Find the line with "All counts agree." and the line with "6. Bank 7. Each" in the entries below; output exactly those two lines, every line between them, and no others.

Segment Start: Records

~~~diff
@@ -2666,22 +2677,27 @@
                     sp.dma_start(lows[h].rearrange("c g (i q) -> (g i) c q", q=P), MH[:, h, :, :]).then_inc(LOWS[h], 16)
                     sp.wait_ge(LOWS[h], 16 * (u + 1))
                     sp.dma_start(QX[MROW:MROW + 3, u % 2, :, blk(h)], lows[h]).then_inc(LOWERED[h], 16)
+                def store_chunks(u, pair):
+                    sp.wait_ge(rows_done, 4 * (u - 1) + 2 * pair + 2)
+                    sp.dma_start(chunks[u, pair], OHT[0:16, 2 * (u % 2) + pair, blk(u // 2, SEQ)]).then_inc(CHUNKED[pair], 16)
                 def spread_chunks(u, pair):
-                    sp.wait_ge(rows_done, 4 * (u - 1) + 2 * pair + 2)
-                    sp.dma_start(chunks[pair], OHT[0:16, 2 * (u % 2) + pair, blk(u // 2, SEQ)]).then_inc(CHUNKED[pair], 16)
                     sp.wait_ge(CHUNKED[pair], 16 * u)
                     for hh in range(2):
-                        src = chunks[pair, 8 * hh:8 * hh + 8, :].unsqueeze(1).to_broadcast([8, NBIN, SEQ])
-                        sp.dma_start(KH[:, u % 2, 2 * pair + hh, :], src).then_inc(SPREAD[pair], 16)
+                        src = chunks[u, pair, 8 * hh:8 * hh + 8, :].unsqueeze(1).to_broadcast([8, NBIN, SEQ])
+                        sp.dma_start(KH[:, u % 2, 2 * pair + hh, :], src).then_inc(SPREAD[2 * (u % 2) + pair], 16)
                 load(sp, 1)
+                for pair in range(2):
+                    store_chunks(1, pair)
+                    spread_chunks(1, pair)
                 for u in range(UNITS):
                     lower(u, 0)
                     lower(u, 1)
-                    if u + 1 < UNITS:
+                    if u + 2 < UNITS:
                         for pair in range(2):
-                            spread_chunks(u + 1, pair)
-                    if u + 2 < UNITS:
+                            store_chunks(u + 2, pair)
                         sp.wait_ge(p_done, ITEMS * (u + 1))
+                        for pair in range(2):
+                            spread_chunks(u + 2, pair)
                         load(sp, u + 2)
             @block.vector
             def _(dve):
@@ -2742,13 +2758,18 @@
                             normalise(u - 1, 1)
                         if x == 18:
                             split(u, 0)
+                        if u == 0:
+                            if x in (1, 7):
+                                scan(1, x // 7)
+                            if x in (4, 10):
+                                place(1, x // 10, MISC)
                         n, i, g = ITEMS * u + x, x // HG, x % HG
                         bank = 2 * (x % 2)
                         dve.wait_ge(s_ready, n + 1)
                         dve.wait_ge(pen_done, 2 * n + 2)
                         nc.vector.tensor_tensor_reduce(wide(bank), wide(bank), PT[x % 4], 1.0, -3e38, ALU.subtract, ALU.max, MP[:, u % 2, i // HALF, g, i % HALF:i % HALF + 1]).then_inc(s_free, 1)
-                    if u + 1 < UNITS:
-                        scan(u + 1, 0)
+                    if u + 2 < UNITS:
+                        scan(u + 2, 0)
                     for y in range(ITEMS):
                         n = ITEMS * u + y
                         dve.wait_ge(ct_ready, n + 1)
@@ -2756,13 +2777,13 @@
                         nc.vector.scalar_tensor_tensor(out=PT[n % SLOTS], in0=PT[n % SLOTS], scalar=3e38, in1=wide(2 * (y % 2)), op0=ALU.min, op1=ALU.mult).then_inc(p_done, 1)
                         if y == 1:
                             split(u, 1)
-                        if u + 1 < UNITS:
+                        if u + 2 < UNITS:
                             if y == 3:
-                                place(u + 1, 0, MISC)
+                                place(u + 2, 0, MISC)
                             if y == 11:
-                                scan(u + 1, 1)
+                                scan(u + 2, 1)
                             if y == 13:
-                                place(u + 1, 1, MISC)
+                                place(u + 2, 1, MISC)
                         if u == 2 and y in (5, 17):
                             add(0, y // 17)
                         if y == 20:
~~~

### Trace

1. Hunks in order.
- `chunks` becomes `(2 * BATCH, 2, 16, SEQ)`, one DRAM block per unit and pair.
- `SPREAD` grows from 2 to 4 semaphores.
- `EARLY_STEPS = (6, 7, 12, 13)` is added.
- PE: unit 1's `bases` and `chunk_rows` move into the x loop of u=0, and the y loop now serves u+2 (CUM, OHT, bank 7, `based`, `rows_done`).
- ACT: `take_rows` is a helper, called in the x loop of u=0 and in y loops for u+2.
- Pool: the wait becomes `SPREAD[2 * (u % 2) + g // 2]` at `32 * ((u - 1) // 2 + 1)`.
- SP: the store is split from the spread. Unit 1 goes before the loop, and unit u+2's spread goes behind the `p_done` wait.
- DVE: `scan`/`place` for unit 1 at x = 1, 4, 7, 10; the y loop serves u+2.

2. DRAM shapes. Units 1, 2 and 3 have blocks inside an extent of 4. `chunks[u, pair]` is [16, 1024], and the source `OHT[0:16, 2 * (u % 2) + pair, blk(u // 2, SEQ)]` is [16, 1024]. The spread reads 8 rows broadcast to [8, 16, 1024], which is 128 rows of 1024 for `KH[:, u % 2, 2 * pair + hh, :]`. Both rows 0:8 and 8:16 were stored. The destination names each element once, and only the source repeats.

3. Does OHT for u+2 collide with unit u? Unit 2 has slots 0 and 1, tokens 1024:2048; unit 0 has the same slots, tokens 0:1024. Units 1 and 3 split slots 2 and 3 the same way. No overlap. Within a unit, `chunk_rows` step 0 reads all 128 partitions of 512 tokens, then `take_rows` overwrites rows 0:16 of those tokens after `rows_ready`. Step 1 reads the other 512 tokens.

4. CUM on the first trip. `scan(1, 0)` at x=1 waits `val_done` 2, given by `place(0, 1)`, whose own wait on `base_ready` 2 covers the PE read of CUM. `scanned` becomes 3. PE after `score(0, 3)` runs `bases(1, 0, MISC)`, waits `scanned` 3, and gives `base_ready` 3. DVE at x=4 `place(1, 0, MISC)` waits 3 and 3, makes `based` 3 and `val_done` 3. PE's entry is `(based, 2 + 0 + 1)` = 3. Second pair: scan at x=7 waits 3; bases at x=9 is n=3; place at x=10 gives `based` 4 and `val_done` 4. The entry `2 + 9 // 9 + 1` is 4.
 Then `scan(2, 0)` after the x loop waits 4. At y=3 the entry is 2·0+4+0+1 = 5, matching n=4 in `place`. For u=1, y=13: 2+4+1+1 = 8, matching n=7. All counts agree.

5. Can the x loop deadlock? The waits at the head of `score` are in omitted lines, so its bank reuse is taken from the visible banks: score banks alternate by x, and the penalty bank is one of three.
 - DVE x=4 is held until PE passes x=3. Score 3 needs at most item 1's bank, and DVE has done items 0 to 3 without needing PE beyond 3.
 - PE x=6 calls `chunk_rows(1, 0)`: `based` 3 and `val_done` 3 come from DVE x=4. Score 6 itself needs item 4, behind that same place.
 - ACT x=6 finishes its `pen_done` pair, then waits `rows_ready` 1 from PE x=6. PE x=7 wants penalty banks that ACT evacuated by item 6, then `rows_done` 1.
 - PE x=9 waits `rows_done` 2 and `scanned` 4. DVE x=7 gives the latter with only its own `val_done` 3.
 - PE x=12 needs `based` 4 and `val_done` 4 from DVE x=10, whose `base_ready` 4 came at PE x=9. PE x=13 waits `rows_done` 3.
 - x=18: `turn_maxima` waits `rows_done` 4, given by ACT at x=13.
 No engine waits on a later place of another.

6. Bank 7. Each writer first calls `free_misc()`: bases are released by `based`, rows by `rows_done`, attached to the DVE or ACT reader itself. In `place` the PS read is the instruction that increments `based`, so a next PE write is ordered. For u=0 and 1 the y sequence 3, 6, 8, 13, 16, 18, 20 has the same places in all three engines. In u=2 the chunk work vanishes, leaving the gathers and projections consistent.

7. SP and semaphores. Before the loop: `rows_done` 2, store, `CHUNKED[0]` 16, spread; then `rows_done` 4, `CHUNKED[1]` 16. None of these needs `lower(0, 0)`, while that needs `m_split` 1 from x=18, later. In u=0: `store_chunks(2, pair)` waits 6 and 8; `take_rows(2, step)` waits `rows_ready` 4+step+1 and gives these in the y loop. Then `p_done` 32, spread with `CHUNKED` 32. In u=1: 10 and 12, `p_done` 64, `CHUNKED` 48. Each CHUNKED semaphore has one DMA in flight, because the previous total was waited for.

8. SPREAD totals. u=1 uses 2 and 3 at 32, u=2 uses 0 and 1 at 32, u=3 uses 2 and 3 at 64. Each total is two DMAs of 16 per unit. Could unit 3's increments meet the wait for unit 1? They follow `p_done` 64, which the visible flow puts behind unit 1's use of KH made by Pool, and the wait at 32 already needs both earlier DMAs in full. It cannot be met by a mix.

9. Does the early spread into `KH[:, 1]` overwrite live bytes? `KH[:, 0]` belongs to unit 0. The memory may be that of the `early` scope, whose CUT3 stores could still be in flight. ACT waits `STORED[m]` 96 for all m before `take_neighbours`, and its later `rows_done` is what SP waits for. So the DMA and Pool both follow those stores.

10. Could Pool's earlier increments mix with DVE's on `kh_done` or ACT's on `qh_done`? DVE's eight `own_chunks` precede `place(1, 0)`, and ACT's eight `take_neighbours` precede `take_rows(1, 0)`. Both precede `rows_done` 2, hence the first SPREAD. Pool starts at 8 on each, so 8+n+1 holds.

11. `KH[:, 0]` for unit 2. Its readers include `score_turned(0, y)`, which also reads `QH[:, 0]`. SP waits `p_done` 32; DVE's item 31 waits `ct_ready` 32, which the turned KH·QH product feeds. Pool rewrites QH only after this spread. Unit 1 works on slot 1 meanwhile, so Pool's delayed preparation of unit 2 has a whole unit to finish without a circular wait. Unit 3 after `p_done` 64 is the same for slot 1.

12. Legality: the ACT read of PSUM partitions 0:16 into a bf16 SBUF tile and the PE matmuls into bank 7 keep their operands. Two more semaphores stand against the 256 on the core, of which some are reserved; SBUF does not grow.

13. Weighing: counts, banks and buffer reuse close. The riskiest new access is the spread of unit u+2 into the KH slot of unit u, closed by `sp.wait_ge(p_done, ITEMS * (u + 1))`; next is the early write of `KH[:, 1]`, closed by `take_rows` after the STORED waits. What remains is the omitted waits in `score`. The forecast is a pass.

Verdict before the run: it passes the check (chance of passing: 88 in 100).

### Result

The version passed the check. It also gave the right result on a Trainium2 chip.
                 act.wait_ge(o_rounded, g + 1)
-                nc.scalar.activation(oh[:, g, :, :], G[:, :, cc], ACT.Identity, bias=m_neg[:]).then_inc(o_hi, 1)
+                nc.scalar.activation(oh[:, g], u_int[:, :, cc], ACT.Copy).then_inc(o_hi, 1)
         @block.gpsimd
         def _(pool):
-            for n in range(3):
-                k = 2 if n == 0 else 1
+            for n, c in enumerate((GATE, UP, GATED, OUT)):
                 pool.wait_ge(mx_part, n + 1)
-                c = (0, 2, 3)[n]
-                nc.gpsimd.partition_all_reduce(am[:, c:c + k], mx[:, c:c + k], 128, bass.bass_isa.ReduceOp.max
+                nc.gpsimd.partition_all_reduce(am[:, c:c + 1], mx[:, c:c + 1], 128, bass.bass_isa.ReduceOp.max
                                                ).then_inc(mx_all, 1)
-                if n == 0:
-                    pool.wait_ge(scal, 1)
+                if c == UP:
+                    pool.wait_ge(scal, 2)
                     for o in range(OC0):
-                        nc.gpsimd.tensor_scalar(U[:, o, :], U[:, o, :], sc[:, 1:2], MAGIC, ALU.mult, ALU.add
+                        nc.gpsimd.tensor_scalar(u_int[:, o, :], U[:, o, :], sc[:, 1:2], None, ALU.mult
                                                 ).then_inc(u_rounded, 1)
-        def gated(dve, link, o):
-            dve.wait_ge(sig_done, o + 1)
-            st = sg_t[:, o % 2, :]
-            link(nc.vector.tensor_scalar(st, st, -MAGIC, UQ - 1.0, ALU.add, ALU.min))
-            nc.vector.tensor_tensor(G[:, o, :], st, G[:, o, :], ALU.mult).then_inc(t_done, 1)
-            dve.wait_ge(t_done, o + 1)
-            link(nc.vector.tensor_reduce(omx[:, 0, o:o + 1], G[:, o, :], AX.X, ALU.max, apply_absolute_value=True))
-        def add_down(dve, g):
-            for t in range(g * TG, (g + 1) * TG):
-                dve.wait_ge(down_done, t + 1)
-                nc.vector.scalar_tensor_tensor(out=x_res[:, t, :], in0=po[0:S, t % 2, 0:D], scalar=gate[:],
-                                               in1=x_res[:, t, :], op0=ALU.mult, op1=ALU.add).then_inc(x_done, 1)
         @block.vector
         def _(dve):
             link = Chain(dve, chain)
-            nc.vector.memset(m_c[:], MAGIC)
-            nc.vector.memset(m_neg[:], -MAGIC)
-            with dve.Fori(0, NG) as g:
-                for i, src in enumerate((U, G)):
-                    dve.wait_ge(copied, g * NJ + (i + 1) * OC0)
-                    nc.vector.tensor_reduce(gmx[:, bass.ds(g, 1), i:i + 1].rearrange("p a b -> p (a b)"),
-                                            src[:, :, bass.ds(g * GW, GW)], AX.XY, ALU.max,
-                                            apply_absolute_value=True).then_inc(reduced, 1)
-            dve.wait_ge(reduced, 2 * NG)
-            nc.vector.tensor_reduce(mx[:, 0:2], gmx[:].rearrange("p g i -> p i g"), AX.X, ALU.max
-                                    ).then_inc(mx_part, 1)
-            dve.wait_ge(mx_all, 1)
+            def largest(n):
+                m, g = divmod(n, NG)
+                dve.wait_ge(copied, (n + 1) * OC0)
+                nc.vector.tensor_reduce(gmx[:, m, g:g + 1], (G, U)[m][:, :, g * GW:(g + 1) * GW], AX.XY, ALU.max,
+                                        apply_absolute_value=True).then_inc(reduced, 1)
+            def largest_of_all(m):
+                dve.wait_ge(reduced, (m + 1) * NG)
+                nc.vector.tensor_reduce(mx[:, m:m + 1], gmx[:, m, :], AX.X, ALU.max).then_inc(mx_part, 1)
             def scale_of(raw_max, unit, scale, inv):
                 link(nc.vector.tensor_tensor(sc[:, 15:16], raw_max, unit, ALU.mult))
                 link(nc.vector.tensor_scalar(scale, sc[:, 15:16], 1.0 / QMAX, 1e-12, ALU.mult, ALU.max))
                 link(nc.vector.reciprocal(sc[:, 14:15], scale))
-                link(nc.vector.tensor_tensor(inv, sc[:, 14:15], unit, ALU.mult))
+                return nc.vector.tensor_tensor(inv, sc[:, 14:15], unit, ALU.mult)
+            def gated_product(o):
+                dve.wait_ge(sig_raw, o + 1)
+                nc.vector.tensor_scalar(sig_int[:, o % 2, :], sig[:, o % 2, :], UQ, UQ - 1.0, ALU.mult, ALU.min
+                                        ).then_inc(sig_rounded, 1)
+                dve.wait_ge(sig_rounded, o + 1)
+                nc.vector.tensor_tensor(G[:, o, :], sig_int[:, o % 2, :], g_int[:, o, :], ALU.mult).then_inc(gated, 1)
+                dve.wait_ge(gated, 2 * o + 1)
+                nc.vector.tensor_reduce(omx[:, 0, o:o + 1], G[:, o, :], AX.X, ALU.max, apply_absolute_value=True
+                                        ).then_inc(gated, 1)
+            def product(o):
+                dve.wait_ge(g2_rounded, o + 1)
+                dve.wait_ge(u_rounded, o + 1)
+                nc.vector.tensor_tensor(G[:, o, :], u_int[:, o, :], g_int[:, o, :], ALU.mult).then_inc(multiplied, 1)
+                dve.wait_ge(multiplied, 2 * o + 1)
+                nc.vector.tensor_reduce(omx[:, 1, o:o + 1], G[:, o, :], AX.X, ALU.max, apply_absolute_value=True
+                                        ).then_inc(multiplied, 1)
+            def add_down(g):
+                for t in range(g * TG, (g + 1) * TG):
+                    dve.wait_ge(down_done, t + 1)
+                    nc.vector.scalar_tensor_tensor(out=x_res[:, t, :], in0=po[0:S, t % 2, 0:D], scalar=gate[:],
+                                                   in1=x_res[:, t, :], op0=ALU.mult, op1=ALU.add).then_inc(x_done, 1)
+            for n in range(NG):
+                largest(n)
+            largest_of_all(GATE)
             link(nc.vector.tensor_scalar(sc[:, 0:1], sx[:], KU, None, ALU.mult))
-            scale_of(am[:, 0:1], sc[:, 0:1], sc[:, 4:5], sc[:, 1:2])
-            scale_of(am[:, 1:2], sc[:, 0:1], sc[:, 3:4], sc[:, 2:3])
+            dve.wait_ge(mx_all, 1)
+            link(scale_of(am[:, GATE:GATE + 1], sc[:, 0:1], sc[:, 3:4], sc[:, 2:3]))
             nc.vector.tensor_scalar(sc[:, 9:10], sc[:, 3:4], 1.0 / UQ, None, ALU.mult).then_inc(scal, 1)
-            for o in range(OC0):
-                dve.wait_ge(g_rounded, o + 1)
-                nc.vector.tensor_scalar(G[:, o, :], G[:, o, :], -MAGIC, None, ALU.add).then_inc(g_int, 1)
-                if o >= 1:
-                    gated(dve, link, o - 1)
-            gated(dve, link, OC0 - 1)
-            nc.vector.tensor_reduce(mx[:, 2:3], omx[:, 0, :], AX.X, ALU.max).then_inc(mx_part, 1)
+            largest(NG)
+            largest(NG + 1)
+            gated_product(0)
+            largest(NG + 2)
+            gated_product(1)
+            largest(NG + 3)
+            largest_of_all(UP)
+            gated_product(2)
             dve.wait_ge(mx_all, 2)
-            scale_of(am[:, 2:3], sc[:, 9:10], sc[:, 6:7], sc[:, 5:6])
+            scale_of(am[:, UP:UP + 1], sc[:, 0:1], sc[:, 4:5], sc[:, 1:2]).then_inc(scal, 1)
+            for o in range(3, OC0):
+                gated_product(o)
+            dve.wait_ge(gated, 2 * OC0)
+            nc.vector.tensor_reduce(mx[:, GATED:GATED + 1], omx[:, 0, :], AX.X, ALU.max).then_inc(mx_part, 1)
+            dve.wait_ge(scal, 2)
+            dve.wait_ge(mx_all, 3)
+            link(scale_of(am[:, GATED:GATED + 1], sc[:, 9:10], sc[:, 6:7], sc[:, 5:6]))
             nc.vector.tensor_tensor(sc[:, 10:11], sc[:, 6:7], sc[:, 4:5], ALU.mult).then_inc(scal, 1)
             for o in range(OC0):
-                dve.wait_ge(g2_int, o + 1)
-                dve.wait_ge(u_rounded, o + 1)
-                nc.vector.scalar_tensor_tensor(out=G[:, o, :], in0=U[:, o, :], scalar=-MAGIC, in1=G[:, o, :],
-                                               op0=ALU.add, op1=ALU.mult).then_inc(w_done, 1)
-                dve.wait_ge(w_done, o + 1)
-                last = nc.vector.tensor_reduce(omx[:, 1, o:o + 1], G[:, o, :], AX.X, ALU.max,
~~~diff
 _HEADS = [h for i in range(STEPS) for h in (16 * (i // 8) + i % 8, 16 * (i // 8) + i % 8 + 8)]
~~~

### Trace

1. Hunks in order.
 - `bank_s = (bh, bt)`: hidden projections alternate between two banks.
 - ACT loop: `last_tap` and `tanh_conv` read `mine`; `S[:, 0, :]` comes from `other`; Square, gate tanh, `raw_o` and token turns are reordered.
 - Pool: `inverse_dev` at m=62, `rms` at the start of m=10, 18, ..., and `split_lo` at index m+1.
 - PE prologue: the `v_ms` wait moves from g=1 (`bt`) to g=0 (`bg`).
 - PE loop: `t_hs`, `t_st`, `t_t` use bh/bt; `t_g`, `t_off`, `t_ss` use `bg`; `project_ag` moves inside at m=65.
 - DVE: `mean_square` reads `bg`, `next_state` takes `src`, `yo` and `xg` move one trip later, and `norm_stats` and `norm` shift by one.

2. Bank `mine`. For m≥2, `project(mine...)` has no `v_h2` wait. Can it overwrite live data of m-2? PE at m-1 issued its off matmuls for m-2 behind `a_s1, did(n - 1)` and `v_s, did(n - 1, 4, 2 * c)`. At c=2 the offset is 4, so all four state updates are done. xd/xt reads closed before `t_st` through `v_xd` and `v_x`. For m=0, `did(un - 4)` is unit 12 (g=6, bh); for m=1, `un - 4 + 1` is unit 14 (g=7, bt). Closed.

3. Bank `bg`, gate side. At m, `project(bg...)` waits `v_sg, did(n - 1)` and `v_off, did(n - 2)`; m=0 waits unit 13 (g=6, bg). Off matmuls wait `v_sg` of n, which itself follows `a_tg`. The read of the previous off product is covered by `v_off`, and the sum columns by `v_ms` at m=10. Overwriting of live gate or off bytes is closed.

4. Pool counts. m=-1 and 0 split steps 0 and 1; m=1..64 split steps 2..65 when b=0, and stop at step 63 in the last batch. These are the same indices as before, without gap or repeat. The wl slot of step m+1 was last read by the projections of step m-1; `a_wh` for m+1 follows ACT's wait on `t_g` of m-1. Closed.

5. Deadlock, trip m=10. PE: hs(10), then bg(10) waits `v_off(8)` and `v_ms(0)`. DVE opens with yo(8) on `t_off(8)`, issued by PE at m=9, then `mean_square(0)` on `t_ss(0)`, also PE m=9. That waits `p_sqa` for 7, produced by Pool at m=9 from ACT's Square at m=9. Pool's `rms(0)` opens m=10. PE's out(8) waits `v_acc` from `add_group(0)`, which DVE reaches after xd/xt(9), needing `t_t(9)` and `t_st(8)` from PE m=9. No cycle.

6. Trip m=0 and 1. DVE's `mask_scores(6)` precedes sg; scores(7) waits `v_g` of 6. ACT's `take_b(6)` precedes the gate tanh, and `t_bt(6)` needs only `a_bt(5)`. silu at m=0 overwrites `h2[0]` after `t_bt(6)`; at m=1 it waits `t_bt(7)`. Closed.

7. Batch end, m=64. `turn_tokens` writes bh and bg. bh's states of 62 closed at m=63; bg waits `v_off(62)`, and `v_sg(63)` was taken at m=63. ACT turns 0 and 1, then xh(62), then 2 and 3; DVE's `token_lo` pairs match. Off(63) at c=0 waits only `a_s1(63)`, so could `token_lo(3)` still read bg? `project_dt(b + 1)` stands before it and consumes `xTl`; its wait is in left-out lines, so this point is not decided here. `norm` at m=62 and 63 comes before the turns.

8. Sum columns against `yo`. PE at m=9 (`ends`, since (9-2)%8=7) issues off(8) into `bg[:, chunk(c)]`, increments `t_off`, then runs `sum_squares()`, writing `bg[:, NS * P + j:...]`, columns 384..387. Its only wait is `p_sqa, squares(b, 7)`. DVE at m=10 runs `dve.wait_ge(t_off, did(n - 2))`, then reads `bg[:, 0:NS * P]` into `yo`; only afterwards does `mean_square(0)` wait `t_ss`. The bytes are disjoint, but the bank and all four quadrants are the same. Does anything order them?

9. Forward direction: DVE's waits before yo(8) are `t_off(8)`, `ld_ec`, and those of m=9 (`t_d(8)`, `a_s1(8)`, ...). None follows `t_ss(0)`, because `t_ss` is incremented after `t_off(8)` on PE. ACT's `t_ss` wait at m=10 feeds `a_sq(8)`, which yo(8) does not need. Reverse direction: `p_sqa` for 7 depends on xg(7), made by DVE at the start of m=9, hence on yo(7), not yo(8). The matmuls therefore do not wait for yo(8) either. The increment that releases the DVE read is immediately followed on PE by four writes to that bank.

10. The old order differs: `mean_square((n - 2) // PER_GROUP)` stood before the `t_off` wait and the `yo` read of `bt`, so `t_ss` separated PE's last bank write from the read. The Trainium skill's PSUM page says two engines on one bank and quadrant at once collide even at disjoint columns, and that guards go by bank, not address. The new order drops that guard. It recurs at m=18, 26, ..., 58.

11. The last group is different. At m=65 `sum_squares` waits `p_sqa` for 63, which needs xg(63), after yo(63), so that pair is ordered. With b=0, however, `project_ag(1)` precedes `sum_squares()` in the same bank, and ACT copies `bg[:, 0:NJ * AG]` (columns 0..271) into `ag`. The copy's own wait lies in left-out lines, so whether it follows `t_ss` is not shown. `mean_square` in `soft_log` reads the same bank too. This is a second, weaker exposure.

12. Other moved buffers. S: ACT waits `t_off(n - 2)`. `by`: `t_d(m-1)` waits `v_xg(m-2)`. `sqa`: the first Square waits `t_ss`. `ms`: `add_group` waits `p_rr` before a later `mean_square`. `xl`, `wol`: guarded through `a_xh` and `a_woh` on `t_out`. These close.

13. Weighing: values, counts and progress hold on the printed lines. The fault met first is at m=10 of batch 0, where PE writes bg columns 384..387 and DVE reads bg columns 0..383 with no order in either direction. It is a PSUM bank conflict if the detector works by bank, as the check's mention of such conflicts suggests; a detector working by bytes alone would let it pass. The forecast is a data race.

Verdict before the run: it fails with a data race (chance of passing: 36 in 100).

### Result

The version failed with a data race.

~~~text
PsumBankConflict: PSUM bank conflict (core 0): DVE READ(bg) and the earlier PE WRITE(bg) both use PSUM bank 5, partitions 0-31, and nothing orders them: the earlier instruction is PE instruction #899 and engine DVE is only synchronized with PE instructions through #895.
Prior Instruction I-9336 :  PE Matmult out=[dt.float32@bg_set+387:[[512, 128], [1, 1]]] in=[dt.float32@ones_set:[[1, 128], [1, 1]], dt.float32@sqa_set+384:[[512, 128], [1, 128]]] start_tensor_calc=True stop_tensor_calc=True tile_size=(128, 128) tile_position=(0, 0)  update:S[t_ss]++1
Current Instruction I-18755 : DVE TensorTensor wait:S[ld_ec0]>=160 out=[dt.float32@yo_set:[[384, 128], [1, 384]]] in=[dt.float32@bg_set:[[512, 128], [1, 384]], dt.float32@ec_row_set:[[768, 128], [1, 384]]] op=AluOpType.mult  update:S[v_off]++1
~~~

Segment End: Records

=== Answer space ===
 Then `scan(2, 0)` after the x loop waits 4. At y=3 the entry is 2·0+4+0+1 = 5, matching n=4 in `place`. For u=1, y=13: 2+4+1+1 = 8, matching n=7. All counts agree.

5. Can the x loop deadlock? The waits at the head of `score` are in omitted lines, so its bank reuse is taken from the visible banks: score banks alternate by x, and the penalty bank is one of three.
 - DVE x=4 is held until PE passes x=3. Score 3 needs at most item 1's bank, and DVE has done items 0 to 3 without needing PE beyond 3.
 - PE x=6 calls `chunk_rows(1, 0)`: `based` 3 and `val_done` 3 come from DVE x=4. Score 6 itself needs item 4, behind that same place.
 - ACT x=6 finishes its `pen_done` pair, then waits `rows_ready` 1 from PE x=6. PE x=7 wants penalty banks that ACT evacuated by item 6, then `rows_done` 1.
 - PE x=9 waits `rows_done` 2 and `scanned` 4. DVE x=7 gives the latter with only its own `val_done` 3.
 - PE x=12 needs `based` 4 and `val_done` 4 from DVE x=10, whose `base_ready` 4 came at PE x=9. PE x=13 waits `rows_done` 3.
 - x=18: `turn_maxima` waits `rows_done` 4, given by ACT at x=13.
 No engine waits on a later place of another.

6. Bank 7. Each writer first calls `free_misc()`: bases are released by `based`, rows by `rows_done`, attached to the DVE or ACT reader itself. In `place` the PS read is the instruction that increments `based`, so a next PE write is ordered. For u=0 and 1 the y sequence 3, 6, 8, 13, 16, 18, 20 has the same places in all three engines. In u=2 the chunk work vanishes, leaving the gathers and projections consistent.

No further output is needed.